Всё казалось так странно, так необычно, что Симанский чувствовал себя как незваный гость, как человек, остановившийся в чужом доме и незнакомый с его порядками. И дело было не в мрачном обряде, но в ощущении огромного, почти непреодолимого расстояния между ним и людьми, которым он хотел стать своим и которые были ему собратьями лишь по названию.
Чудомех в одиночестве не пошёл на поминки.
***
До Петрова дня оставалась ещё неделя, а заняться по большому счёту было нечем. А потому решили приступить к покосу, не дожидаясь праздника. Условились подняться в четыре утра, потому что оба – и Симанский, и Чудомех – знали понаслышке, что косить ходят очень рано, по росе.

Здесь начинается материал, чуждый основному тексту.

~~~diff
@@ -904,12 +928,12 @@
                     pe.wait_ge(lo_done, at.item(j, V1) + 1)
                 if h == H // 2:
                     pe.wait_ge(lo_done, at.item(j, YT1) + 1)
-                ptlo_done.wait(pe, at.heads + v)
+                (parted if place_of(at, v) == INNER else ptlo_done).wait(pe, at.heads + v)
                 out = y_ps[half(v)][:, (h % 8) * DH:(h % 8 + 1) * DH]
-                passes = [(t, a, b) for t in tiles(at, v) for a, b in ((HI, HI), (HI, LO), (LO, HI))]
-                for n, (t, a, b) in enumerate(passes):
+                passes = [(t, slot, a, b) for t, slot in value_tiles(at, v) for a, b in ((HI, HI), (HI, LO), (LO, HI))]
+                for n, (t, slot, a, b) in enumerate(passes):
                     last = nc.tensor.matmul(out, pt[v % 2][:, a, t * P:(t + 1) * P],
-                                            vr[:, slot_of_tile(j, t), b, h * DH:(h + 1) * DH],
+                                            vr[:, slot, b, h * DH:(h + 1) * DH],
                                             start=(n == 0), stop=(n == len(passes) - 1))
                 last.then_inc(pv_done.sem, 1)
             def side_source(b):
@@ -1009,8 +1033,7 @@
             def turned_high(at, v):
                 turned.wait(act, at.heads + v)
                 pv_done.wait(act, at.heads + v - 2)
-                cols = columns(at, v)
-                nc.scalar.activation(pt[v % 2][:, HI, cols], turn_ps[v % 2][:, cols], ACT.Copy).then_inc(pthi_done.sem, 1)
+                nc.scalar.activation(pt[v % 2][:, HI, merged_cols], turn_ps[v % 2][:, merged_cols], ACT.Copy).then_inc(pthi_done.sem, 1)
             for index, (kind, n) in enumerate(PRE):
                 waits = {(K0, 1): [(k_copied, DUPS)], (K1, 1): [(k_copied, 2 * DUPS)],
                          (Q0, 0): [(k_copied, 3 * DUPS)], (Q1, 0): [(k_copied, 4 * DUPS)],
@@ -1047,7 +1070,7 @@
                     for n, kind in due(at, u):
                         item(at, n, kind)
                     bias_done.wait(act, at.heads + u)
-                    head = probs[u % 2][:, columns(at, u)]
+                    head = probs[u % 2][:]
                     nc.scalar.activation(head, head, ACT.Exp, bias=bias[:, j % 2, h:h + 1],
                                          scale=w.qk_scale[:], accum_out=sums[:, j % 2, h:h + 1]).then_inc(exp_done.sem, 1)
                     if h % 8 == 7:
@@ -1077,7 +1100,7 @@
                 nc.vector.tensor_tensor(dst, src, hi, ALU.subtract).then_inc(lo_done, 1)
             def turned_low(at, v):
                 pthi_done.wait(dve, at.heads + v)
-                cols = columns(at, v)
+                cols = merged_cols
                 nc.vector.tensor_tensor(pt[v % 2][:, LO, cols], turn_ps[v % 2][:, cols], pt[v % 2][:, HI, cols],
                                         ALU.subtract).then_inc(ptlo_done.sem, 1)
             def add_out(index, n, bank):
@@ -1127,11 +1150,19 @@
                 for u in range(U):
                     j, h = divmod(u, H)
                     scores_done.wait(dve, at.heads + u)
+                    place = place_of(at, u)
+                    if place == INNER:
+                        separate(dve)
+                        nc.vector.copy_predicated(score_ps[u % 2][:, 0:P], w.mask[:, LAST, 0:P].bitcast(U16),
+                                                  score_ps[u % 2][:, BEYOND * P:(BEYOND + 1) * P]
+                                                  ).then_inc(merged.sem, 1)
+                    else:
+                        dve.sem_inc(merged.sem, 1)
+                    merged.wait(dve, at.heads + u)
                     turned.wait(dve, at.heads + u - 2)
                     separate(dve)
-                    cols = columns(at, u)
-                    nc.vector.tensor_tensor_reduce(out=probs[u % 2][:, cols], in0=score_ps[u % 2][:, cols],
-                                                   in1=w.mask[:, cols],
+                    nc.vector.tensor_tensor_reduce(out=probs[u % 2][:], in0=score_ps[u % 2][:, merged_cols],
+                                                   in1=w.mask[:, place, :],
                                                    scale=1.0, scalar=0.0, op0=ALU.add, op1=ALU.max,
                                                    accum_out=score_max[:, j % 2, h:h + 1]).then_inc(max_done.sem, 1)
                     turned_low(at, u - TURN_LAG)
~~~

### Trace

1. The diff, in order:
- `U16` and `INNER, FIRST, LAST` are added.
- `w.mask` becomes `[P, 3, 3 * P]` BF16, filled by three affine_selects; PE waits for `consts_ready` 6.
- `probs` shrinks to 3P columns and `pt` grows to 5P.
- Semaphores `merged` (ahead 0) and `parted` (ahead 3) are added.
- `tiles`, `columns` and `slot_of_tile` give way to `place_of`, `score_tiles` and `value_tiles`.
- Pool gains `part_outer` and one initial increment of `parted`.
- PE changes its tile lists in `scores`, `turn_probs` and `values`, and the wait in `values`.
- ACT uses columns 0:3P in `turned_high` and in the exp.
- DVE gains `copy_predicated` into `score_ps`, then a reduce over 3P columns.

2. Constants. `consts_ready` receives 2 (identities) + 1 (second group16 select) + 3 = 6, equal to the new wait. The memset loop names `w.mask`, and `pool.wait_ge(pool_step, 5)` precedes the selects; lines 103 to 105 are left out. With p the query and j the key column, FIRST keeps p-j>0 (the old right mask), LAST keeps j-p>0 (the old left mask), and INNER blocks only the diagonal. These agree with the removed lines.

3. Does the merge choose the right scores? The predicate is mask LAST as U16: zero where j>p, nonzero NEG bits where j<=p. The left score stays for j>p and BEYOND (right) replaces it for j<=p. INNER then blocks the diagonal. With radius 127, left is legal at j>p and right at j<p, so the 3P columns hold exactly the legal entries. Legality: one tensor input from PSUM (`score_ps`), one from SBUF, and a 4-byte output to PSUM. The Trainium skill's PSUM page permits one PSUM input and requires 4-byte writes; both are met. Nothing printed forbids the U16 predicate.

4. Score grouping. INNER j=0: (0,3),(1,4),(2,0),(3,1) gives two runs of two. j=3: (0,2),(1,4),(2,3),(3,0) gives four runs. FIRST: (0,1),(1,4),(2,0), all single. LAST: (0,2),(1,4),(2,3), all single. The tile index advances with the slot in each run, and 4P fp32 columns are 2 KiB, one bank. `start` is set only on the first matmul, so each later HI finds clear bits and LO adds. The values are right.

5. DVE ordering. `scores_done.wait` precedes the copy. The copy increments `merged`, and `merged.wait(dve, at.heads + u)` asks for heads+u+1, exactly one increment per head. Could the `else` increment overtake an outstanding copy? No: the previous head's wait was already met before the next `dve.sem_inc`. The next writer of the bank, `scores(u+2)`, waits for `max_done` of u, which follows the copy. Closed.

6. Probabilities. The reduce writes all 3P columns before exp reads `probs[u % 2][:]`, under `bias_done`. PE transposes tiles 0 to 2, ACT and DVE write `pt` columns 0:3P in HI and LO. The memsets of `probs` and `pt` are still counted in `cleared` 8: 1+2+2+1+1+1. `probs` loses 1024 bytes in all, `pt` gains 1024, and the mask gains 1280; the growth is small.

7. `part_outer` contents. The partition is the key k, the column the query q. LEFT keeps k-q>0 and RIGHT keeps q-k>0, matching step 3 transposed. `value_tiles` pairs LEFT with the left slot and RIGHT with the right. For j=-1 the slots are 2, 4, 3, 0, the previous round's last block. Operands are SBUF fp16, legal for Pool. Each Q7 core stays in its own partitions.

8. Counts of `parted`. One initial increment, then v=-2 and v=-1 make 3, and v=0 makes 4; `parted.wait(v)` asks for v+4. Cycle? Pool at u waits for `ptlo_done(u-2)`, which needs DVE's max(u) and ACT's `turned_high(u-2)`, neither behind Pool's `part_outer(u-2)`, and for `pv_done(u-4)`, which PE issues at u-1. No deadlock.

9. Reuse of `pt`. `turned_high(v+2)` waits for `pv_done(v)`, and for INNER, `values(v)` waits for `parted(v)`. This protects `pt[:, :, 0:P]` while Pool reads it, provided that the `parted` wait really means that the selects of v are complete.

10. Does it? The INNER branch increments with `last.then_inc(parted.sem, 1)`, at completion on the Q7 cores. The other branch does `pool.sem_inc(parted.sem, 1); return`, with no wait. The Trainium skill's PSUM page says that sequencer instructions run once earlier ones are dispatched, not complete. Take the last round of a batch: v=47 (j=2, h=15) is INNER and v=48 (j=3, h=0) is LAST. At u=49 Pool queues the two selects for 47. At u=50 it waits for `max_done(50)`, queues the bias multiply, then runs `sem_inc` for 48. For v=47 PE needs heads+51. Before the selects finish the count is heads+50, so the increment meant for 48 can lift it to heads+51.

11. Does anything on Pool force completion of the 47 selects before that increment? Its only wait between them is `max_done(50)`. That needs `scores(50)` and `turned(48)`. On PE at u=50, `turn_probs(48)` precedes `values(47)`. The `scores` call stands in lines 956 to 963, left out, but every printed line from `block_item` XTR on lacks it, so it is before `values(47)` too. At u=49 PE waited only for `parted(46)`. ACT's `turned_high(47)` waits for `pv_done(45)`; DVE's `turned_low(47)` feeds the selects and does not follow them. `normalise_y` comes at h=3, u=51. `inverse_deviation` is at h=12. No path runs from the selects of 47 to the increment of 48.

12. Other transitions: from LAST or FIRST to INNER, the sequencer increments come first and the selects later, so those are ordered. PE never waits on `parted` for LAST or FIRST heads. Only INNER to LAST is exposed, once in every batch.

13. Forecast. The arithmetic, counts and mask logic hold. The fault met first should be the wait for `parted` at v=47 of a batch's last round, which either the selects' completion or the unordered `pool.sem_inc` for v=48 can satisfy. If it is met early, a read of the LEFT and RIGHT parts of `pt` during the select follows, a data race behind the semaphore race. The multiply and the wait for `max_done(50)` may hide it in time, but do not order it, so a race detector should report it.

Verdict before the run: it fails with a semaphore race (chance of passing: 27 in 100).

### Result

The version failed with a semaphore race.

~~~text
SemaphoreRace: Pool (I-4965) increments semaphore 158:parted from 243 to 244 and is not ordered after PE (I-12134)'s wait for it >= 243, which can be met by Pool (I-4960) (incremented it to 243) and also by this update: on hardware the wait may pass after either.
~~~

Косы то звенели, то взвизгивали, жаворонки журчали над головами. Изысканно-сдержанное северное лето напоминало юную свежую девушку, к волосам и цвету лица которой идёт самое скромное, самое неброское платье, а кожа, пахнущая не то арбузом, не то фиалкой, не то ещё чем-то нежным и свежим, не нуждается ни в каких самых сладких и чувственных духах.
С непривычки вставать рано гудело в голове, слегка подташнивало и тряслись руки. Но было приятно сознавать себя настоящими русскими мужиками, занятыми настоящим делом, польза от которого очевидна. К девяти часам вернулись домой и занялись мелкими делами: готовили обед, чистили избу, окосили траву на участке.